When his opponent does get in on his hips, Holloway sprawls well or will get his back against the fence. From there, he continues to widen his base while scoring with occasional punches and elbows.

Finally, Holloway does a very nice job limiting the amount of time he spends on his back. When he is brought down to the mat, he quickly bounces back up or wall-walks. While this does take a fair amount of energy, Holloway has an extremely deep gas tank. Meanwhile, his opponent -- who's likely been eating body shots the whole night -- just did a ton of work with very little payoff, leaving him in prime position to eat more punches and kicks.

Brazilian Jiu-Jitsu

Since Holloway spends so little time on the mat, much of his jiu-jitsu game is fairly unknown. When he's on his back, Holloway isn't searching for submissions, he's trying to scramble back to his feet.

And, as mentioned, Holloway doesn't exactly look for takedowns.

That said, Holloway has demonstrated at least one wrinkle of his submission game inside the Octagon. He's become very aggressive with his high elbow guillotine choke, which is responsible for two of the wins on his current streak.

The first came at the end of a back-and-forth battle with Andre Fili. After hurting the Californian with a spinning kick to the body, Holloway moved in and fired off a combination. The wounded Fili shot in for a single leg, and Holloway seized the opportunity by snatching his neck and falling into the choke. When Fili attempted to roll out, Holloway hung on long enough to force the tap.

More recently, Holloway repeatedly attacked Cub Swanson with the same guillotine. Holloway rocked and dropped Swanson multiple times in their bout, and he usually followed him to the mat and tried to force the choke. In the third round, Holloway finally locked it in and advanced into mount.

From there, he cranked on his opponent's neck and broken jaw until "Killer Cub" submitted.

Defensively, Holloway really hasn't been tested all that much recently, as none of his opponents have been able to consistently take him down or do anything with their brief top position.

If Oliveira manages to get him down, it will certainly be a major test for that area of his game.

Best Chance For Success

In this bout, Holloway needs to pressure his opponent from the end of his range. Oliveira is a very offense-minded fighter, and he does best when he's controlling the center of the Octagon and pushing the pace.

Holloway should take that away from him.

Holloway is simply safer when moving forward. In addition to him certainly landing more of his own damaging shots -- and body blows should be a major part of his game plan -- it will be harder for Oliveira to use his usual takedowns or explode into punches. If Oliveira tries to switch up his attack by using his nasty clinch game, Holloway is well-versed in those exchanges as well.

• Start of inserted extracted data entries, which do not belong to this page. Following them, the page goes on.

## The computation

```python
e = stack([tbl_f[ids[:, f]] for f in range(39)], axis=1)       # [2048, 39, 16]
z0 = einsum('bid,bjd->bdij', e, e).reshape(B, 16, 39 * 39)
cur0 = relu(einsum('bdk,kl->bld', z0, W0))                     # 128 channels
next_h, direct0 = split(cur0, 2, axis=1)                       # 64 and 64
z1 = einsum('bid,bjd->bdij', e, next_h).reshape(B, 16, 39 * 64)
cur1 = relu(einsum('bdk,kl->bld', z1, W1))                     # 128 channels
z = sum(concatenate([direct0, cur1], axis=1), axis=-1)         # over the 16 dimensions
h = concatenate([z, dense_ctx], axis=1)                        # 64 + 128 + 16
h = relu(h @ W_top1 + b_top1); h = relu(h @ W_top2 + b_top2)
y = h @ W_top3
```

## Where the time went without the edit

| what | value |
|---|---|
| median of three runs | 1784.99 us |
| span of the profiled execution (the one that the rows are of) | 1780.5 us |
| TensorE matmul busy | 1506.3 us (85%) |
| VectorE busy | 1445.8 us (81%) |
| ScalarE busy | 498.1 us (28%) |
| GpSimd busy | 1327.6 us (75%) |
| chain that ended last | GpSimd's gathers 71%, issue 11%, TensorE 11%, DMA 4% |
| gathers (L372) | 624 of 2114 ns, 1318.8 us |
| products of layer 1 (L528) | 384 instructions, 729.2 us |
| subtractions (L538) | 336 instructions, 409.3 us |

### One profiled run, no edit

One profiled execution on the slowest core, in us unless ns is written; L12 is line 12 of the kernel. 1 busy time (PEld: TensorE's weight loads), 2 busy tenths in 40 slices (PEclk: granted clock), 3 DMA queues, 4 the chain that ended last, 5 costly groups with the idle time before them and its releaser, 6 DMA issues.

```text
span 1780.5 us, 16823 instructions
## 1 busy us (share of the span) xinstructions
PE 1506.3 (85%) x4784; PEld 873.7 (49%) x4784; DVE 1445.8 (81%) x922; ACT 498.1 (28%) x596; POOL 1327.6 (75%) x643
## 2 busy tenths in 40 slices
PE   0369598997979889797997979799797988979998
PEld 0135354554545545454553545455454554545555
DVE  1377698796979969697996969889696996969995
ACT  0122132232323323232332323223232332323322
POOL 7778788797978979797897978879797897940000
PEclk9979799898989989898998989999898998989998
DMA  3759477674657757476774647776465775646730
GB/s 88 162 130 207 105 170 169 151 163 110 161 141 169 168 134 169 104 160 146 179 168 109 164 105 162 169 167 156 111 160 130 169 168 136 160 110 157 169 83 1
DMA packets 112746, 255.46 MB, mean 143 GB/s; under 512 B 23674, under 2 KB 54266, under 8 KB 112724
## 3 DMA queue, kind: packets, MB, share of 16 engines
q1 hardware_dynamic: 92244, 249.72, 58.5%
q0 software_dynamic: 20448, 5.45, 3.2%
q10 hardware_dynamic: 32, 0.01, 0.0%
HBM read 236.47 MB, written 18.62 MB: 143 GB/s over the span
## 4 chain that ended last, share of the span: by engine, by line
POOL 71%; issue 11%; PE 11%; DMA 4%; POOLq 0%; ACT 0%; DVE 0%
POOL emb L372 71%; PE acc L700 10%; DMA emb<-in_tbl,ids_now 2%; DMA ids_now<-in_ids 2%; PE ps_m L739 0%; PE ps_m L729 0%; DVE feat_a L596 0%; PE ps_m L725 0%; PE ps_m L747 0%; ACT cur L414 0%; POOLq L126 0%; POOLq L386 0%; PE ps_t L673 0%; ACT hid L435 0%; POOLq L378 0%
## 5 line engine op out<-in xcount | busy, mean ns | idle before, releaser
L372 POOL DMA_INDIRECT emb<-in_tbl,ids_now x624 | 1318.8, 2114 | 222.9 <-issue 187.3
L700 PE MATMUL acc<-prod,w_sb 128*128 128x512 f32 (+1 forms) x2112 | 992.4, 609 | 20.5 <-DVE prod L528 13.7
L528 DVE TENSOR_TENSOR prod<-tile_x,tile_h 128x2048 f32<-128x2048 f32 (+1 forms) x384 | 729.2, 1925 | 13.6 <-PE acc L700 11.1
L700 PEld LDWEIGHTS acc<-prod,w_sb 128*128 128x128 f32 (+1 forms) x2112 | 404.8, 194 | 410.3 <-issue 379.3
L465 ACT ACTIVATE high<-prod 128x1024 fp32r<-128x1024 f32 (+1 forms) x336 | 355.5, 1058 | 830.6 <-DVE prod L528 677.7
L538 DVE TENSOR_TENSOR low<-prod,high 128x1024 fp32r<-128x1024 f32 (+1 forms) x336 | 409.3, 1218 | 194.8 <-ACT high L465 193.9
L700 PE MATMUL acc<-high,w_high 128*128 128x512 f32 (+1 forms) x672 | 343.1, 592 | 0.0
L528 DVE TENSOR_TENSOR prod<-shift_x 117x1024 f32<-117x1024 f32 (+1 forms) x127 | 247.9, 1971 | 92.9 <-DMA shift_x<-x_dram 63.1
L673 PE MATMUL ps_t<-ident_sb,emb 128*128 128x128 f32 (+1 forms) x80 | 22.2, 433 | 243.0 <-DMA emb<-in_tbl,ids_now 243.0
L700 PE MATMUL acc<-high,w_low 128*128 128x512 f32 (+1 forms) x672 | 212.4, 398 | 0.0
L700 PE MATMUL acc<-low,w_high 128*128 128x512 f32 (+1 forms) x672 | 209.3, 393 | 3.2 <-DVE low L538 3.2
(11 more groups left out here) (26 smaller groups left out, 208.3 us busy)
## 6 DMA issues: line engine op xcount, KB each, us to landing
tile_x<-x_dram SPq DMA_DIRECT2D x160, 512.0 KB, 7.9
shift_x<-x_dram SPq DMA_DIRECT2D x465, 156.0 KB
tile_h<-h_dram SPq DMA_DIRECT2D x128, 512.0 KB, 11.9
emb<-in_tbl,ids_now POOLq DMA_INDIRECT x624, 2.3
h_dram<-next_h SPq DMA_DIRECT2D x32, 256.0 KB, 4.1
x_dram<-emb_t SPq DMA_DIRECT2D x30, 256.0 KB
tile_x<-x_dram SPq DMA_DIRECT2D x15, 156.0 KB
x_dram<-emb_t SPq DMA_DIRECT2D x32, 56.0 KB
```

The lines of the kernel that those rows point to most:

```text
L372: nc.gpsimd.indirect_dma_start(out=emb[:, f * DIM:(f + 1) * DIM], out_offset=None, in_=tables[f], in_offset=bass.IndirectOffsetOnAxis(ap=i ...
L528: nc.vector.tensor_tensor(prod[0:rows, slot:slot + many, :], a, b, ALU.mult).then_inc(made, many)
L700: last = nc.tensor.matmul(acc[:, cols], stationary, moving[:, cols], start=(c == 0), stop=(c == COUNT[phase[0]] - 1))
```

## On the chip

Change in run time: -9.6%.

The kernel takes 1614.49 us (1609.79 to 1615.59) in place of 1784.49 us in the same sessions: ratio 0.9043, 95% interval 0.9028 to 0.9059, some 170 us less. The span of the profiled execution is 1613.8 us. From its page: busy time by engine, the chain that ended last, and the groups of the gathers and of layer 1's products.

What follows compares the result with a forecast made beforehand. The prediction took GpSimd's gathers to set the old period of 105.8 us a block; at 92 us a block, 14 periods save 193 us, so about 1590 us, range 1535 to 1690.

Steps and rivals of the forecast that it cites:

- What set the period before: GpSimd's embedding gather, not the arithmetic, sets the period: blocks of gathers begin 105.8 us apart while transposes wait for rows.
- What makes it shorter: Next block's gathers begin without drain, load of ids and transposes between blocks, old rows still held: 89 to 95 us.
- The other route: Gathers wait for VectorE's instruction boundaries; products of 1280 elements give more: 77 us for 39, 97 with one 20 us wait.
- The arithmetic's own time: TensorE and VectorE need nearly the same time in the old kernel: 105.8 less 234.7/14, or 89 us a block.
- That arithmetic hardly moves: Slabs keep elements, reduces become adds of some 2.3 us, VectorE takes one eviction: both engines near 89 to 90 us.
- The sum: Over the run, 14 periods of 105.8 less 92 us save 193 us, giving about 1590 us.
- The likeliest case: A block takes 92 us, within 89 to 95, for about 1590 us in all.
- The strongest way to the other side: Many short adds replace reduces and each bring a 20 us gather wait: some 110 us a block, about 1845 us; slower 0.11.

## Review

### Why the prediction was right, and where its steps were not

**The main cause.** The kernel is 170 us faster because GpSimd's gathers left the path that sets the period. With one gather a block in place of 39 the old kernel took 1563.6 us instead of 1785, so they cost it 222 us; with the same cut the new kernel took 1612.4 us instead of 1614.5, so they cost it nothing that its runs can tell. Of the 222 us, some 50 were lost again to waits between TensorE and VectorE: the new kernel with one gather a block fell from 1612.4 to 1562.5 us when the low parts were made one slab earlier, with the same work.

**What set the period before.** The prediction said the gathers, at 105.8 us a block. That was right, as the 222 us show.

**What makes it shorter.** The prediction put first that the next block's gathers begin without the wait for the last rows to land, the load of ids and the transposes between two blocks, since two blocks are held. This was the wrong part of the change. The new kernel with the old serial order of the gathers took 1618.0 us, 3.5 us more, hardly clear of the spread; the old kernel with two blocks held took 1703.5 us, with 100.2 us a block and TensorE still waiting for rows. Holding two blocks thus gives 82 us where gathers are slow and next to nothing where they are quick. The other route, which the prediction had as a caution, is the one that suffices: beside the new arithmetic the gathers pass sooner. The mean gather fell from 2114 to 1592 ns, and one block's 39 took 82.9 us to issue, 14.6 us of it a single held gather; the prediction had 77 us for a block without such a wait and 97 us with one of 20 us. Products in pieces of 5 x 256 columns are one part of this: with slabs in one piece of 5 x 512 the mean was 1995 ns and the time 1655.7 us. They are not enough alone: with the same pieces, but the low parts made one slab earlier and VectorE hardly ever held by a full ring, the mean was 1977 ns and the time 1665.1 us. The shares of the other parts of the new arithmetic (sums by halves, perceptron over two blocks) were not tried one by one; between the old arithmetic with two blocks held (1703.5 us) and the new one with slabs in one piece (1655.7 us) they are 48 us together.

Above all else, Holloway needs to avoid the wild elements of Oliveira's attacks. There's every chance the Brazilian will suddenly lunge in with an overhand or jump guard, and those are the moments that Holloway is at risk. Otherwise, he has the game to keep the fight standing and pick his opponent apart.

Will Max Holloway make his bid for a title shot or will Charles Oliveira finish another fight in dramatic fashion?